CHRISTIANITY Pastor's book sparks movement toward discovering purpose



Whole congregations have taken up reading 'The Purpose-Driven Life.'
KNIGHT RIDDER NEWSPAPERS
For the subtitle of his runaway best seller, "The Purpose-Driven Life," the Rev. Rick Warren asks the big question, "What on Earth Am I Here For?"
He wastes no time giving an answer. Chapter One begins, "It's not about you."
The Rev. Mr. Warren, pastor of one of the nation's largest churches, has given readers a Bible-based primer in contemporary prose that criticizes "worldly Christians" as "saved but self-centered" and promotes a straight and narrow path of self-sacrificing "Christian maturity."
Mr. Warren declares, in his pithy way, that God made you to be a "member of his family," a "model of his character," a "magnifier of his glory," a "minister of his grace" and a "messenger of his Good News to others."
"The Purpose-Driven Life" (Zondervan, $20) has struck a nerve and sold more than 2.7 million copies, lifting it to the No. 2 spot on The New York Times' hardcover advice list.
'Forty Days' activities
Sales have been buoyed by a spinoff spiritual-renewal campaign called "Forty Days of Purpose" that is rolling through the evangelical Christian world.
About 2,500 churches from more than 100 denominations have taken part in the Forty Days campaign thus far. Under a carefully crafted format, they set up study groups in which people read a chapter a day of "The Purpose-Driven Life," keep journals and hold weekly discussions.
In an unusual addition, the churches gear virtually all of their congregational activities -- the Sunday sermon and music, the Scripture focus, prayers, even e-mails -- to each week's theme.
Mr. Warren, a Southern Baptist and pastor of the 13,000-member Saddleback Church near San Diego, launched the Forty Days program in October with a satellite sermon to an estimated 500,000 people in 1,500 participating churches. About 1,000 more churches signed up for the spring session, which is now under way, and a third session is planned for October.
Scott Thumma of the Hartford Institute for Religion Research in Connecticut said the book is a savvy amalgam of elements from the liturgical churches, such as themed readings and hymns, and from the evangelical churches, such as group Bible-reading intensives.
'User-friendly' doctrine
Larry Gilbert, director of the Church Growth Institute based in Elkton, Md., said Mr. Warren -- author of a previous best-seller, "The Purpose-Driven Church" -- is a master marketer "who would be Lee Iacocca" if he were in industry.
Mr. Warren has presented core Christian doctrine in a "multidenominational" way and made it "user-friendly," Gilbert said, "which means, in the church market, that the common guy can understand it.
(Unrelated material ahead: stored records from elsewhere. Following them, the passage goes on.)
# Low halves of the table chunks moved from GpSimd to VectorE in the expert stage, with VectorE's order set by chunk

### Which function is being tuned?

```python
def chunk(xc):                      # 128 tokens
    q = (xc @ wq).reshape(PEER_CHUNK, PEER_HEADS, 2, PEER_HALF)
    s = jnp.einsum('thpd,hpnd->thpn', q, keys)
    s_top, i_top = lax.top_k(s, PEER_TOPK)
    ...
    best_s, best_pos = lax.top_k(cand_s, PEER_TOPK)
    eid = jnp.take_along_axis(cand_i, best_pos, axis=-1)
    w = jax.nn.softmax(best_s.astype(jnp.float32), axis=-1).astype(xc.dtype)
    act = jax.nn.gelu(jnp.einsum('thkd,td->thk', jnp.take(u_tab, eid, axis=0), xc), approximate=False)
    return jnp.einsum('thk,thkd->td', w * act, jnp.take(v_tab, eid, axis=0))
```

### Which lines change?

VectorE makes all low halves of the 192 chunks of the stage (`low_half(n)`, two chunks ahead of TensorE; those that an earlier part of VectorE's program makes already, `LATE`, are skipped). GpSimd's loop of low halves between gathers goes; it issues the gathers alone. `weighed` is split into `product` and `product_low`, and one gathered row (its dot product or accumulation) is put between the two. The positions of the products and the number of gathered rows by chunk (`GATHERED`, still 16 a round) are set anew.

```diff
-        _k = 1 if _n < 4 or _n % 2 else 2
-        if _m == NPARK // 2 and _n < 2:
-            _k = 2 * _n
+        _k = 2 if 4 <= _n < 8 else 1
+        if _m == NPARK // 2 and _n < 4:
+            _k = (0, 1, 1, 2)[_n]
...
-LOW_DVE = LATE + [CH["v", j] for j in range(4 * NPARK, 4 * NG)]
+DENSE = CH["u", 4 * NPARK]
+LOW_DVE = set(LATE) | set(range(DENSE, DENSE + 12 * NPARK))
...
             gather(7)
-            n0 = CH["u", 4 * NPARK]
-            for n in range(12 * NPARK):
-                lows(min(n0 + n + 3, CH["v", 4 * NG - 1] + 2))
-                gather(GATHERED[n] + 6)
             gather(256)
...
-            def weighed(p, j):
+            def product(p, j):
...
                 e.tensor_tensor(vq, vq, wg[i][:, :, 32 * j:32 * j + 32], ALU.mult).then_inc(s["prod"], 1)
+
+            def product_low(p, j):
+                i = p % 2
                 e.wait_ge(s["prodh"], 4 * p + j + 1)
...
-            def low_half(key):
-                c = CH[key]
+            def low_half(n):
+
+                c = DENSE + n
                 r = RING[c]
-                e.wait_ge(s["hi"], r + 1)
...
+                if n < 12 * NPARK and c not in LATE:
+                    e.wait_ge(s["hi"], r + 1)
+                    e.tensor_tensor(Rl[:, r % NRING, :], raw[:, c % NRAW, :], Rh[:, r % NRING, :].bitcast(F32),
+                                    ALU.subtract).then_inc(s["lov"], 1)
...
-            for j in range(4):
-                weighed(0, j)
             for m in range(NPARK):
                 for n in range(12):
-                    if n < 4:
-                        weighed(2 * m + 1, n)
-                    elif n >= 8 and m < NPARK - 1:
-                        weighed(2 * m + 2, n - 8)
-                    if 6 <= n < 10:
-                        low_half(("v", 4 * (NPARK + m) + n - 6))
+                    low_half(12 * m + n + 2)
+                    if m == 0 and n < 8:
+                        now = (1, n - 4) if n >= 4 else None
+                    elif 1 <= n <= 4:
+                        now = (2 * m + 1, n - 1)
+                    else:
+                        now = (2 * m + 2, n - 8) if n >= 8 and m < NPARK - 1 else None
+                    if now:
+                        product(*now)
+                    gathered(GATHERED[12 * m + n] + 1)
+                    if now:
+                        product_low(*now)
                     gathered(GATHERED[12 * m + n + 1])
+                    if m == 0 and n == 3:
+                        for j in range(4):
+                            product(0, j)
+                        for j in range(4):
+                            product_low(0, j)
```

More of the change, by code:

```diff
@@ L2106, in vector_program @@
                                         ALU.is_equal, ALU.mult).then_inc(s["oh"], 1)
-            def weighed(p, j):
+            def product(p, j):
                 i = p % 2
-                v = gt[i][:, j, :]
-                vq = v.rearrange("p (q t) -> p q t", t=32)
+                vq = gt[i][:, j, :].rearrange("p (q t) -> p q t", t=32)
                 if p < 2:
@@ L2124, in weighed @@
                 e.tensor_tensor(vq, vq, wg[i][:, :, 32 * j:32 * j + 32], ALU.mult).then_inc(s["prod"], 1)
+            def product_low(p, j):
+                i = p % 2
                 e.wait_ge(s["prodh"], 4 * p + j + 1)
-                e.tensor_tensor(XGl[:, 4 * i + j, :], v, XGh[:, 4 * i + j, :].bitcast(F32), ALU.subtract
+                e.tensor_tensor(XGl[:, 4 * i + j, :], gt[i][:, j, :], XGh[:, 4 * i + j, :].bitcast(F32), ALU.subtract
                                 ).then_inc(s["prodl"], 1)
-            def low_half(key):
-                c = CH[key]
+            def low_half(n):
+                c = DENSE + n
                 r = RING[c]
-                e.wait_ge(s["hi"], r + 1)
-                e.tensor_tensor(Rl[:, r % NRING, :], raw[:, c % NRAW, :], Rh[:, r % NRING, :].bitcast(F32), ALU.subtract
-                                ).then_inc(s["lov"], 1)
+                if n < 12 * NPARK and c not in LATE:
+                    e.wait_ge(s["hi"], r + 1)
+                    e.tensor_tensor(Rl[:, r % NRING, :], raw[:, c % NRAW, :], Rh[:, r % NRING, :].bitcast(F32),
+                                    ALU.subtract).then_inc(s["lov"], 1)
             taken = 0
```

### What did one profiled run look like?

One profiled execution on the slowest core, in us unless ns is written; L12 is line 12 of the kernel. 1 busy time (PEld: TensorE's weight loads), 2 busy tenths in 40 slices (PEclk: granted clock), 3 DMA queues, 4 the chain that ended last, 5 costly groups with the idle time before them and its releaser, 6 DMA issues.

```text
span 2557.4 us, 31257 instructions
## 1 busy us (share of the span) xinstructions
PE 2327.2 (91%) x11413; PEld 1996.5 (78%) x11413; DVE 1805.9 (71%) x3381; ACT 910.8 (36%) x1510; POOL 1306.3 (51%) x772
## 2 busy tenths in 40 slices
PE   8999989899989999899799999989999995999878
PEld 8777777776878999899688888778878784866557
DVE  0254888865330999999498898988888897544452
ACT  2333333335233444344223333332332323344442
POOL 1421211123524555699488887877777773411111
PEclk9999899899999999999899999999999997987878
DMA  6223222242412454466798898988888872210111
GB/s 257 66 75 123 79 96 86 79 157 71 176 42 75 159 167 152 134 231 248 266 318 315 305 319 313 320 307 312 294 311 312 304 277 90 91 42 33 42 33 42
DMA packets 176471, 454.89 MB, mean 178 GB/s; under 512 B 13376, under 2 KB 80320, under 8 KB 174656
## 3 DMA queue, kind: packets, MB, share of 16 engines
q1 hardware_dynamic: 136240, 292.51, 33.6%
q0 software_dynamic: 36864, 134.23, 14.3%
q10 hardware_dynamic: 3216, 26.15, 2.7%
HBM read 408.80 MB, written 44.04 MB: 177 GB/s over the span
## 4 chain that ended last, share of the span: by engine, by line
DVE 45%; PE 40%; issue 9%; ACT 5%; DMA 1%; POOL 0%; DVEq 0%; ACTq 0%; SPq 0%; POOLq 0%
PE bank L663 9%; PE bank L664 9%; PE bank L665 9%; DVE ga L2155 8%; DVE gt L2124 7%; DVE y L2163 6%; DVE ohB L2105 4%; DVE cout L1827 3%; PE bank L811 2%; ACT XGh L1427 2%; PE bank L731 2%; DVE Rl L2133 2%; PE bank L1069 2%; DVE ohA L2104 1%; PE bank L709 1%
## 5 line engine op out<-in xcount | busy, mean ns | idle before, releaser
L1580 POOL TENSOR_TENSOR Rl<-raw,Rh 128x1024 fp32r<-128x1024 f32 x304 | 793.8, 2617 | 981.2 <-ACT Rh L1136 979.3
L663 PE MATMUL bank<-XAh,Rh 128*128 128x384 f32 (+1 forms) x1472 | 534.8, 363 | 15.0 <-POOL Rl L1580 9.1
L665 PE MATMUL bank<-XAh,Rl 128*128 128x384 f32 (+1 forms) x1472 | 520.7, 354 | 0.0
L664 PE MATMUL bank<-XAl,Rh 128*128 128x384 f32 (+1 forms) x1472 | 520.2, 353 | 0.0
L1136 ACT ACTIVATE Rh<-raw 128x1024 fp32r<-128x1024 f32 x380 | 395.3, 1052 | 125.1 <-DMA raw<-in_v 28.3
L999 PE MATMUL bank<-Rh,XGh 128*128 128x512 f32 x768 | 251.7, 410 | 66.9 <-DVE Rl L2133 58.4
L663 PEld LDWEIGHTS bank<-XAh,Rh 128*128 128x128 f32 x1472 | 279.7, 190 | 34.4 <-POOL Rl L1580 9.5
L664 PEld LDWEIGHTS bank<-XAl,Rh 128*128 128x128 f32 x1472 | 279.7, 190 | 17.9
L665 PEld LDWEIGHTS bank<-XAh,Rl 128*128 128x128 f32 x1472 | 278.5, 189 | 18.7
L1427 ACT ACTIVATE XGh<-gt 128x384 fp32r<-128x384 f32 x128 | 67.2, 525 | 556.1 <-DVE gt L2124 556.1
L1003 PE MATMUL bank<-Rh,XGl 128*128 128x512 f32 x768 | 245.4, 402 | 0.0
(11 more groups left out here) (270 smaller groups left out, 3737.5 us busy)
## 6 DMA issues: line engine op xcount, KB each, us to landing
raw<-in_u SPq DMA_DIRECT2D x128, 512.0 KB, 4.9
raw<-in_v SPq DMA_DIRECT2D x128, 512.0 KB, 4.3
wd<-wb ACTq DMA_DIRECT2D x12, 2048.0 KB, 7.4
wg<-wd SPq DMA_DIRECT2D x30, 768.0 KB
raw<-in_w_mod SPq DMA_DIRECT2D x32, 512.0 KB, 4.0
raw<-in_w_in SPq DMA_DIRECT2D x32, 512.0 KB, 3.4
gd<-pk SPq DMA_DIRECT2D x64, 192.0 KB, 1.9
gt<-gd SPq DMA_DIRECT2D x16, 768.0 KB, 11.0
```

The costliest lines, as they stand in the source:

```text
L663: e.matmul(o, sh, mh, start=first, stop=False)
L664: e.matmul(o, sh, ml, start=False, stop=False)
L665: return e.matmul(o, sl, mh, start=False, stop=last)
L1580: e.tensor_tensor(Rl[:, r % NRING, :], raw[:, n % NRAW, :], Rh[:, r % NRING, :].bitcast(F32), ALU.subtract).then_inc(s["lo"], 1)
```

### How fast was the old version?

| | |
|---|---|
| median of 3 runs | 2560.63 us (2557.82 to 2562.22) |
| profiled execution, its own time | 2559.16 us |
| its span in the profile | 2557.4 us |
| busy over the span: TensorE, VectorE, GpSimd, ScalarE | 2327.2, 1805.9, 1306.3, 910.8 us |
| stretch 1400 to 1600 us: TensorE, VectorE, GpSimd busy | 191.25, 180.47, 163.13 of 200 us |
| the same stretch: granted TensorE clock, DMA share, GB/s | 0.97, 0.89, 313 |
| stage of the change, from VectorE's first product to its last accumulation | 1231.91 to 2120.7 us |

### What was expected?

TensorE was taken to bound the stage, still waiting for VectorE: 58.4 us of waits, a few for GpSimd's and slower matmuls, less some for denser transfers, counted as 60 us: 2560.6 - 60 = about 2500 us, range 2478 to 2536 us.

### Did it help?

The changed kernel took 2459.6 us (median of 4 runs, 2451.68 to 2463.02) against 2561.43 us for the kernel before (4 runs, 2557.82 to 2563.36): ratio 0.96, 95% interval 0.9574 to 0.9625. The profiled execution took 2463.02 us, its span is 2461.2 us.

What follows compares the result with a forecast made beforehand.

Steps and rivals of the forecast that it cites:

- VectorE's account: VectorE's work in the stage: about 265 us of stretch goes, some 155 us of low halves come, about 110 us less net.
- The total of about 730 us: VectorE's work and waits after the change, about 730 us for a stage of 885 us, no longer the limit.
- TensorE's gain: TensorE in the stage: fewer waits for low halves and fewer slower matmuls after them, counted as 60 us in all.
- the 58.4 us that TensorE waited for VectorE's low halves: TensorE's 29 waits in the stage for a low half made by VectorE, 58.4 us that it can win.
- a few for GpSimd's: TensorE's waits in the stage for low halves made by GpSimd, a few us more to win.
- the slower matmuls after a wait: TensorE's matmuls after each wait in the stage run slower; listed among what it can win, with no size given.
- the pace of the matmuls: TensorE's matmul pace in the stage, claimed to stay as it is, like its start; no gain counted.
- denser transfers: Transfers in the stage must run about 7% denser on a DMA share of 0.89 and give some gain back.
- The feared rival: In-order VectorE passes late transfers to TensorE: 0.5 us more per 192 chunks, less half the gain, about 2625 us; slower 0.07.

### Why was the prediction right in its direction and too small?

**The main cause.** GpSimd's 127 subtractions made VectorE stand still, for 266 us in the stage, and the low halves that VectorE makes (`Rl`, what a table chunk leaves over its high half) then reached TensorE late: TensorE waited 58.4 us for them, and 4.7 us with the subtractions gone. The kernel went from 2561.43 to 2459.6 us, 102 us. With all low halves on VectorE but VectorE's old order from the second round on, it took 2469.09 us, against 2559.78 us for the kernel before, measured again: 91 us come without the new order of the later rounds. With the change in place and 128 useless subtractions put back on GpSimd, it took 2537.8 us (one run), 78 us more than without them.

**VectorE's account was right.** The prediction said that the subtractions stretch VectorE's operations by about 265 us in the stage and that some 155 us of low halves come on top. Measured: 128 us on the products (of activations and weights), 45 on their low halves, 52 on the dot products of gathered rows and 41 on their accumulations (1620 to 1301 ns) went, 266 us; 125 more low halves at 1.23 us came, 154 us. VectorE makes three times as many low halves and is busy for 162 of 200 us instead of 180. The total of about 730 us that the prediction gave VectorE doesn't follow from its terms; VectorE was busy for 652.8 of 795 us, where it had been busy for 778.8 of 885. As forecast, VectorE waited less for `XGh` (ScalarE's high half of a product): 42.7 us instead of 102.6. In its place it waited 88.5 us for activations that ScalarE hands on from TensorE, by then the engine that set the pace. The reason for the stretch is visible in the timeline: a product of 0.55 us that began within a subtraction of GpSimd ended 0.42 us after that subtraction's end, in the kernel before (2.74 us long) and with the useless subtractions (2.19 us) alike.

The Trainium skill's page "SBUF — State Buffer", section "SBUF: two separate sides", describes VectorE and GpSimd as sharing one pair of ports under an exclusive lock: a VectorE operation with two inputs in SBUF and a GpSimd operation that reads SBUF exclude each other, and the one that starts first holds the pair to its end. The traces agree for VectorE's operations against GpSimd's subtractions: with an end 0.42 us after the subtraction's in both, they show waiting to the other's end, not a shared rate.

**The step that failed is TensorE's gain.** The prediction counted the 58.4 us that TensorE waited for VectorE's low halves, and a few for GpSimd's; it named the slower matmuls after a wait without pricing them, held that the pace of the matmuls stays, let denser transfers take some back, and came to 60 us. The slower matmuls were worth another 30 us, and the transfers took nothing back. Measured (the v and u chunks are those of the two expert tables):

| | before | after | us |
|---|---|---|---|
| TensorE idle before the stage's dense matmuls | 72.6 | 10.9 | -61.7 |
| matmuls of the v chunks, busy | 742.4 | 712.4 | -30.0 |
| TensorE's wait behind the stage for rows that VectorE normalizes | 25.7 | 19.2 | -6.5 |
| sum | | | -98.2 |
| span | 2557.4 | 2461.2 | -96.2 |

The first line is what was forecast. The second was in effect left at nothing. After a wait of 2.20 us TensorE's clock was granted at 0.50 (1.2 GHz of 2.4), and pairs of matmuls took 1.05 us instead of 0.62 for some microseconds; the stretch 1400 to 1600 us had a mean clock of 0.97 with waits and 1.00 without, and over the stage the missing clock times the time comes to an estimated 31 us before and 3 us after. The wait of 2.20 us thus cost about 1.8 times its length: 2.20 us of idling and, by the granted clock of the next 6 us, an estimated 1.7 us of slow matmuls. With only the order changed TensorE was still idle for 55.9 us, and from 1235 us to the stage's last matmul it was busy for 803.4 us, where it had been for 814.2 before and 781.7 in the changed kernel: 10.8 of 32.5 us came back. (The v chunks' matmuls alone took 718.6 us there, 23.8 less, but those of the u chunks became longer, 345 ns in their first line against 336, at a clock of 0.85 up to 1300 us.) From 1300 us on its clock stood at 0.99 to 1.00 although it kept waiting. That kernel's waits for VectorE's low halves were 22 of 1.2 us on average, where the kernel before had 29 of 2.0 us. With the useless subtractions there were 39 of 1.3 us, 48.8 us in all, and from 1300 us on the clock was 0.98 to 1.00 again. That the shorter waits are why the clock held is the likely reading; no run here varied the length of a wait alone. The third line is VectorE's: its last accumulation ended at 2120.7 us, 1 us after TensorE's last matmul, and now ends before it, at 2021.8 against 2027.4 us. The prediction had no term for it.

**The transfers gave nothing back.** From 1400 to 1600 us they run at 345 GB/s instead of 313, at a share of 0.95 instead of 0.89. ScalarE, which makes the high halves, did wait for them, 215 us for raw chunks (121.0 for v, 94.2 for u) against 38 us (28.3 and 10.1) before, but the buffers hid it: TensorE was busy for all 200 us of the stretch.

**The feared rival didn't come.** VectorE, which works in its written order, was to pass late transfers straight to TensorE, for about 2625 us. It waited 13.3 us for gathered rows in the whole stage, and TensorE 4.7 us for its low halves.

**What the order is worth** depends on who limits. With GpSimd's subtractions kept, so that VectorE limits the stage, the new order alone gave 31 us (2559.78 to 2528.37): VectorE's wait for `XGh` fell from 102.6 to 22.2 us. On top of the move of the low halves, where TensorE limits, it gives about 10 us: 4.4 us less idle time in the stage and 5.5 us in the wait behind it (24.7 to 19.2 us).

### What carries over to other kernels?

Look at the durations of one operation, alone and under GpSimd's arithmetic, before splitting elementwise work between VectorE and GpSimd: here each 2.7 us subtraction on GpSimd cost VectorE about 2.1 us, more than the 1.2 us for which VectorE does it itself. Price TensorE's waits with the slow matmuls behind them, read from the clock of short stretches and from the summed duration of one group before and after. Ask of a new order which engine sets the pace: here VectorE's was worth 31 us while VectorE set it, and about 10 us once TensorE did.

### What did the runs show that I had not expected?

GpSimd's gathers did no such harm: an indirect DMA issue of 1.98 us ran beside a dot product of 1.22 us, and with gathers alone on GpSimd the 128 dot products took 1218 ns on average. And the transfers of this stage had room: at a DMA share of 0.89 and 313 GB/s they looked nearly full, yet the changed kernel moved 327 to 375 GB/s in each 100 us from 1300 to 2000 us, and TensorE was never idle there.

People are looking for application today: 'How does this affect me?' He's got something that works there."
Discovery Church in Philadelphia -- a nondenominational "seeker-oriented" congregation that was created in January -- is taking part in the spring session.
Discovery's pastor, the Rev. Mr. Randy Smith, has divided his adult members into eight geographic groups for their home-based meetings. Joe and Joanne Silverberg are hosting the Washington Township, Pa., group; on a recent Wednesday evening, a dozen people piled into the Silverbergs' basement family room for week four of the program.
Video sermons
They settled in with an opening prayer -- and suddenly Mr. Warren smiled out at them on the big-screen TV in the corner. A feature of Forty Days of Purpose is weekly video talks by Mr. Warren himself. His theme for week four: "You Were Created to Become Like Christ."
If Forty Days is Christian boot camp, Mr. Warren, 49, hardly looks the part of a drill instructor. He is pudgy and balding, with thick glasses and a mild manner. But his message about the process called sanctification is challenging.
"God wants to make you holy more than he wants to make you happy," Mr. Warren said on the video.
People become born again in an instant, he said, but spend the rest of their lives "working out the implications of that" in a fallen world where Satan and his temptations always lurk. The Bible is the beacon, Mr. Warren said, and "you need to work it into your hearts and minds" through disciplined study and memorization.
God uses problems and stress to mold and shape our character, Mr. Warren said. "He will use everything, even bad things, for good. ... But you have to respond in the right way."